▶ **Exercise brief**
Output every line from the beginning of the records through the line that contains "## The diff under test", exactly as it appears.

[Stored entries]
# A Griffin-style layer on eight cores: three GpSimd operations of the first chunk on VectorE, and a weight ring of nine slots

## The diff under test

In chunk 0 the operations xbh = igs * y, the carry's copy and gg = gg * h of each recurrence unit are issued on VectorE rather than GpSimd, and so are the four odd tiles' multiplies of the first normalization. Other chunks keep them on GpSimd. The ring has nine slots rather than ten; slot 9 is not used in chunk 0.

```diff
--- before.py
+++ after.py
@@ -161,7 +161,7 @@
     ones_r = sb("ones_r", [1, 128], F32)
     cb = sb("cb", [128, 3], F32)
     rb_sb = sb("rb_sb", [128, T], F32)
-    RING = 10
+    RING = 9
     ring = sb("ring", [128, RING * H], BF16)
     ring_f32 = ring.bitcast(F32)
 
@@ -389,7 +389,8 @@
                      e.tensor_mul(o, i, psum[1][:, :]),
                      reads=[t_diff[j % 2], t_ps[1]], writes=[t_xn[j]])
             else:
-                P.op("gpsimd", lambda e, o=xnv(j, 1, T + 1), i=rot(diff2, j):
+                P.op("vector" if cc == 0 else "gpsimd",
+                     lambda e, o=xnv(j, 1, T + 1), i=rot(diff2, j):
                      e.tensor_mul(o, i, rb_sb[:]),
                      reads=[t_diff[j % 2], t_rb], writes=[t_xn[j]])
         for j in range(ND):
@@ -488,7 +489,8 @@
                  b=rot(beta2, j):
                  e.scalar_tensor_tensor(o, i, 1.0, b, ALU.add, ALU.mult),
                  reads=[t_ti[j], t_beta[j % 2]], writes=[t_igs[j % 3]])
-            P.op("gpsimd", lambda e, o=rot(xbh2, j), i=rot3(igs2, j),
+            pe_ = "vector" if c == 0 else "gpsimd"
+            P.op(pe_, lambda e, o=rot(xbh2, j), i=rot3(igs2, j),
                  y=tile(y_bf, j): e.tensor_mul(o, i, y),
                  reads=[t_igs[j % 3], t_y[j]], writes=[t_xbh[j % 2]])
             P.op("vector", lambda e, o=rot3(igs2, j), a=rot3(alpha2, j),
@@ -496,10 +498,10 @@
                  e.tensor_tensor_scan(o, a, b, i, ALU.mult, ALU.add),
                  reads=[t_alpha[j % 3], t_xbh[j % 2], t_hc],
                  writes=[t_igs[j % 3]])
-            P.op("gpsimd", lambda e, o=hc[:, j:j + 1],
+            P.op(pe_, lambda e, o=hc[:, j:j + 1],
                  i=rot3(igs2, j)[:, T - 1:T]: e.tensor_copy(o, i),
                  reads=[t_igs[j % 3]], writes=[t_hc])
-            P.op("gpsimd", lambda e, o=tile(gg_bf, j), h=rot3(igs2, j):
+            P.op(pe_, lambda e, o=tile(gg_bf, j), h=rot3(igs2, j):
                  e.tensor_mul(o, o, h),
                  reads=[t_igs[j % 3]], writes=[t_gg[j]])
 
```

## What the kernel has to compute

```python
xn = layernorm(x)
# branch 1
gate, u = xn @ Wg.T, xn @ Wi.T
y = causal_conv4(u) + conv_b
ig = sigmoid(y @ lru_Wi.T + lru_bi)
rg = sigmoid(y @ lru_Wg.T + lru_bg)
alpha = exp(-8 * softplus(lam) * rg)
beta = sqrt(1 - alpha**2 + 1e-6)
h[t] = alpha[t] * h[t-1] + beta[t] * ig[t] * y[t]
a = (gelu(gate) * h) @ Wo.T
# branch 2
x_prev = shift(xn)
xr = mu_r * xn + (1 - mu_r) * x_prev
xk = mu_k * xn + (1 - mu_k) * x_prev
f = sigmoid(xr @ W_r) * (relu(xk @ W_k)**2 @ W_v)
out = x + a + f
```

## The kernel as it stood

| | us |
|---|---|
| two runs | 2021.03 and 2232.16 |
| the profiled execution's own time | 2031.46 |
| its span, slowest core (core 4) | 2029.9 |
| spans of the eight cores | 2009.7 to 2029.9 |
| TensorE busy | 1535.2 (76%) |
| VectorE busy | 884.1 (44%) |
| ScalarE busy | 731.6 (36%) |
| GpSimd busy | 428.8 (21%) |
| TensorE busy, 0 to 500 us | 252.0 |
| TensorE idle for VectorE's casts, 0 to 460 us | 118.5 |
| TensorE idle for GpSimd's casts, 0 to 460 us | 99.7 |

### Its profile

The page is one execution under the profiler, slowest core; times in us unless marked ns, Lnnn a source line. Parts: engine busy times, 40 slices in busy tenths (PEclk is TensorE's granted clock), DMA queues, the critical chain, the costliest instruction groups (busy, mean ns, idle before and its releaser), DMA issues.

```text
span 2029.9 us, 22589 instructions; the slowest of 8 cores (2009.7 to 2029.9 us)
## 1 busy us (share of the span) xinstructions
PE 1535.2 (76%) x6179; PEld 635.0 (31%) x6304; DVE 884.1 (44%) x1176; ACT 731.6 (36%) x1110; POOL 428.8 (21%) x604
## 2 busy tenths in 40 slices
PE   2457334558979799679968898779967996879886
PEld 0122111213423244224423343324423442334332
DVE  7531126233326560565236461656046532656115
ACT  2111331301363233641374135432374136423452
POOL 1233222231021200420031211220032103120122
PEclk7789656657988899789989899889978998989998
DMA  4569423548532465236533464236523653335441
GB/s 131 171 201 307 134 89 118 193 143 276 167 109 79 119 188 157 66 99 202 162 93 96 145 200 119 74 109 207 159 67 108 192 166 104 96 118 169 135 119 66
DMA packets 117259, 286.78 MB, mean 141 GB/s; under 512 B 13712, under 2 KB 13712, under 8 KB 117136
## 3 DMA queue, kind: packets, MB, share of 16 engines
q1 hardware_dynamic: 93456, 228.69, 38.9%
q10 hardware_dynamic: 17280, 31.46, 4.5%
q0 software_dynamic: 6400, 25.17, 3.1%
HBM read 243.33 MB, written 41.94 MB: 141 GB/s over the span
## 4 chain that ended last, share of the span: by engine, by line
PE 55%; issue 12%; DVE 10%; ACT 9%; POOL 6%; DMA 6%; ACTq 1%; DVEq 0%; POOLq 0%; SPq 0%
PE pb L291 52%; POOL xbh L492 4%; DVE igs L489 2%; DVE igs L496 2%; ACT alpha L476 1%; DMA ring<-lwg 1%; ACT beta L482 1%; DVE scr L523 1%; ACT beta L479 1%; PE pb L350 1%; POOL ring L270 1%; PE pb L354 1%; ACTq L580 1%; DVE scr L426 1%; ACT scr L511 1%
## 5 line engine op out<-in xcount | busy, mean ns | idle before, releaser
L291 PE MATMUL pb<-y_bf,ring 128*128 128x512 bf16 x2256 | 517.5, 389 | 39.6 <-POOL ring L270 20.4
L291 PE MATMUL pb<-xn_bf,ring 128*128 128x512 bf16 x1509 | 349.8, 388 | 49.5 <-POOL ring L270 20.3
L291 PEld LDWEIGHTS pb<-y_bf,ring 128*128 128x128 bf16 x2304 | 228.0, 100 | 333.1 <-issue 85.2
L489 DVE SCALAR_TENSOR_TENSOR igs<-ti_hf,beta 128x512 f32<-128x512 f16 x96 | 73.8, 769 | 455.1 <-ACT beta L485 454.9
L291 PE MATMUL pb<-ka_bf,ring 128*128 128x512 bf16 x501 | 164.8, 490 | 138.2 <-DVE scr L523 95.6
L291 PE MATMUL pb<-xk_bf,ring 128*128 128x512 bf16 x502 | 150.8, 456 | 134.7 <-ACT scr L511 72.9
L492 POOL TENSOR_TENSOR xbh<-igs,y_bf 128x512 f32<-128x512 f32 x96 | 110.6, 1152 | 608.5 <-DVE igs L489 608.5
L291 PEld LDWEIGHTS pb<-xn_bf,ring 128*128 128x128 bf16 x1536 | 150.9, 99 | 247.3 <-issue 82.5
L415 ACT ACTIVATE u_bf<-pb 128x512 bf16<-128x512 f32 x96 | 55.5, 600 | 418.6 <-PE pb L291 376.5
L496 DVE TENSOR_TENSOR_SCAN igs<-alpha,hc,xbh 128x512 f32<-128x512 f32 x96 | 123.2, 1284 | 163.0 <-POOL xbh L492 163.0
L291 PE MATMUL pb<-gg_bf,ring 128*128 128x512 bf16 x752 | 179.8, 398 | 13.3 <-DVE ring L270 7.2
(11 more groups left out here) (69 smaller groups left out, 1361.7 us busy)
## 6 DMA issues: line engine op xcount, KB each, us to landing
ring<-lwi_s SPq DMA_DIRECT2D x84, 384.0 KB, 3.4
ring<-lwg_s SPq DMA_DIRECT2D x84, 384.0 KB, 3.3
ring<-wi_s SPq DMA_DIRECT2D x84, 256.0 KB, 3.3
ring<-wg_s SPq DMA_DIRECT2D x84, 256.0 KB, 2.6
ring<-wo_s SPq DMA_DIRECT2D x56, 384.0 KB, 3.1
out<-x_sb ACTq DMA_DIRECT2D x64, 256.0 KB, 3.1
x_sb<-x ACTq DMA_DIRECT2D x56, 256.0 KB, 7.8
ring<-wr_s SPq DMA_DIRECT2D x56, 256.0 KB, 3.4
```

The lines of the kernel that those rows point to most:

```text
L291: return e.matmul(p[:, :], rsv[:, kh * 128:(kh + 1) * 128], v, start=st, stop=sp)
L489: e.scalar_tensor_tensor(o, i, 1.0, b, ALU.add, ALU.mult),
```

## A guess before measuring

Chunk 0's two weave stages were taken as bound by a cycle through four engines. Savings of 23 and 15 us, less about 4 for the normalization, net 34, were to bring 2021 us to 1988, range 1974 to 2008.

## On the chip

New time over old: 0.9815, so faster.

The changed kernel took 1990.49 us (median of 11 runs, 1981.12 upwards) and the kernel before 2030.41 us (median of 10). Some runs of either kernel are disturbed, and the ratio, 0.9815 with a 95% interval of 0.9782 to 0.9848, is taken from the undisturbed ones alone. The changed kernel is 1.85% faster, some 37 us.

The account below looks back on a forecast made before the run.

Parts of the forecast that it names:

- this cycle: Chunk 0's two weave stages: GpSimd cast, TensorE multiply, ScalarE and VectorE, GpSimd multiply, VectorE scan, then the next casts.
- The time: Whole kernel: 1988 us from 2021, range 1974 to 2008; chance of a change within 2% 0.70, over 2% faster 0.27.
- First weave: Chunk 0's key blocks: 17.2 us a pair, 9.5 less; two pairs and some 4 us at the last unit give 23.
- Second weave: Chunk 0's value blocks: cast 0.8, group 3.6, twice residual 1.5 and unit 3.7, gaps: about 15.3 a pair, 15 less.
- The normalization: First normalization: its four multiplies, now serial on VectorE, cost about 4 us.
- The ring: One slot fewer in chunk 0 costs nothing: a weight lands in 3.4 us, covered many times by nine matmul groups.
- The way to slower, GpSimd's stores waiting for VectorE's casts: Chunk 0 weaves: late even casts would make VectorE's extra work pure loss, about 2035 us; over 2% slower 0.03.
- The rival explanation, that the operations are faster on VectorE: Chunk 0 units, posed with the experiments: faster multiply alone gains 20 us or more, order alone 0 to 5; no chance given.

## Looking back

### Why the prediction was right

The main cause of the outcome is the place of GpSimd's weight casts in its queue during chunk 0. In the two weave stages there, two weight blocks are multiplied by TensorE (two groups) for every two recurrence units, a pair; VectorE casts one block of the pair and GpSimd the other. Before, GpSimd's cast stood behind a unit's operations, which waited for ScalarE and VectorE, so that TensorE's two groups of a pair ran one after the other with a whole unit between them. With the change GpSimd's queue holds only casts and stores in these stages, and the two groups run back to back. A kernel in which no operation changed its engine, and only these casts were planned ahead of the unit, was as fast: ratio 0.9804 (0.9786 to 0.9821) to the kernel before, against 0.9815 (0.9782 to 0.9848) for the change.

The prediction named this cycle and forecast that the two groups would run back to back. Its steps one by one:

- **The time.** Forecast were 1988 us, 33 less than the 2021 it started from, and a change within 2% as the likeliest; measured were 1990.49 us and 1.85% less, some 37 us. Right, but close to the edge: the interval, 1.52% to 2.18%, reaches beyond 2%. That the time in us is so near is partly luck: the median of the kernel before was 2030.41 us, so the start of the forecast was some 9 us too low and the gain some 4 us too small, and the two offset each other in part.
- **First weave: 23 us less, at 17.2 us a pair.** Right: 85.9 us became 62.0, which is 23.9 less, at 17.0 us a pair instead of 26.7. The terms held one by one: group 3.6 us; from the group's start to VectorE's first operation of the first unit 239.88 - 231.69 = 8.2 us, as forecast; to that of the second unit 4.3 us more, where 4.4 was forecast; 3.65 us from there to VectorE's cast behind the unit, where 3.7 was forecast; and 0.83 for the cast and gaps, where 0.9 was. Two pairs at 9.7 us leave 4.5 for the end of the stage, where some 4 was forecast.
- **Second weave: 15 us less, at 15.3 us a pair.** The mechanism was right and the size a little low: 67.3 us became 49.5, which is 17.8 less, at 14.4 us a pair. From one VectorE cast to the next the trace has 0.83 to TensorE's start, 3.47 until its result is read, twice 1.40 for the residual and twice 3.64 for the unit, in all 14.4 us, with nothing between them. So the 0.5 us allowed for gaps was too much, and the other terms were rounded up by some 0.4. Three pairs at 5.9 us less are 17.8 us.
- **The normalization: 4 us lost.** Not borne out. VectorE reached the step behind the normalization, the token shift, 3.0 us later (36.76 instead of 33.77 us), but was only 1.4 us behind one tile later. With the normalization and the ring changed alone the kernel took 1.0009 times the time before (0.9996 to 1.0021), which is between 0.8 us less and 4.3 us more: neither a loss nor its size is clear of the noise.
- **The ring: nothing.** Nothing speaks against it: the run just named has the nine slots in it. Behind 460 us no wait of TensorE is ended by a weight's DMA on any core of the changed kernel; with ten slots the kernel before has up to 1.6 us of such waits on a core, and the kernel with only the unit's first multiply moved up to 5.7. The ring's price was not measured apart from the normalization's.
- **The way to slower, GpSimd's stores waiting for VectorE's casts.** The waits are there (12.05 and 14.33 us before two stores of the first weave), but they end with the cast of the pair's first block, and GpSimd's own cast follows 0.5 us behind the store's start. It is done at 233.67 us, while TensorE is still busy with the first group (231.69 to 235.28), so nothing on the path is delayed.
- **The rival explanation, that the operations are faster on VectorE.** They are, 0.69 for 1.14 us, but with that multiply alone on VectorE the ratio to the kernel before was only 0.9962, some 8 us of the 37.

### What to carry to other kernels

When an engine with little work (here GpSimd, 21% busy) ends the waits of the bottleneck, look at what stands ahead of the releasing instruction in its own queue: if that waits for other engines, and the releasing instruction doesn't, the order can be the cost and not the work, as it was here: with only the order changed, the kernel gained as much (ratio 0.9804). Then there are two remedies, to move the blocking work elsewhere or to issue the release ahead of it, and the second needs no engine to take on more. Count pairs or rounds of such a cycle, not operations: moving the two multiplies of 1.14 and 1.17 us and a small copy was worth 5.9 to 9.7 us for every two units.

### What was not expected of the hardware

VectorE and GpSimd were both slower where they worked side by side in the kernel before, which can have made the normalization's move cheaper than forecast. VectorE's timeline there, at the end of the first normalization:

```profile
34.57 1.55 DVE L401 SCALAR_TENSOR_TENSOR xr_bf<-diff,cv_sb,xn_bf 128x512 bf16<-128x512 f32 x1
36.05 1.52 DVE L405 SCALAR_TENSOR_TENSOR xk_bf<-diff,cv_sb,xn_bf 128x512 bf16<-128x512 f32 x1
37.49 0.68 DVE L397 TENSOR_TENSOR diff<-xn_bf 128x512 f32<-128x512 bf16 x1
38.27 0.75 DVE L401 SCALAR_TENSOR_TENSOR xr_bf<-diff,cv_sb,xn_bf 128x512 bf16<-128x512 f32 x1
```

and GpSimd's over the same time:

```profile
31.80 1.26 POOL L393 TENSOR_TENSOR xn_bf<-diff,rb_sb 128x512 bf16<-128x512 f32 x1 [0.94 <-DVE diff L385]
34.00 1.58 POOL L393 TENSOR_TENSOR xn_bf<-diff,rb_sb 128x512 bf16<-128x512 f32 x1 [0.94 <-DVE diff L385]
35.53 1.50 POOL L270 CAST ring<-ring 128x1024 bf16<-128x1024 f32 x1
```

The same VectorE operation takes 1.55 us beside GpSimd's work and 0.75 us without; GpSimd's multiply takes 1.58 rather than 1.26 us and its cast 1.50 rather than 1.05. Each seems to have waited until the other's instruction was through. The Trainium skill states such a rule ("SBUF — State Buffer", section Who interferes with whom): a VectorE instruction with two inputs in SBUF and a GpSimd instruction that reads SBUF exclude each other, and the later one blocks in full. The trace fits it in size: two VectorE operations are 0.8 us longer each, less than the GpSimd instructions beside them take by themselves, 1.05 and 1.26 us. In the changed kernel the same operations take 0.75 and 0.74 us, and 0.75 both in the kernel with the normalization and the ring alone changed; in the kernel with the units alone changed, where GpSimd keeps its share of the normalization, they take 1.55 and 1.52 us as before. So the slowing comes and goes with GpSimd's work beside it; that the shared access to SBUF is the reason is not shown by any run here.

▶ **Result for this exercise**
# A Griffin-style layer on eight cores: three GpSimd operations of the first chunk on VectorE, and a weight ring of nine slots

## The diff under test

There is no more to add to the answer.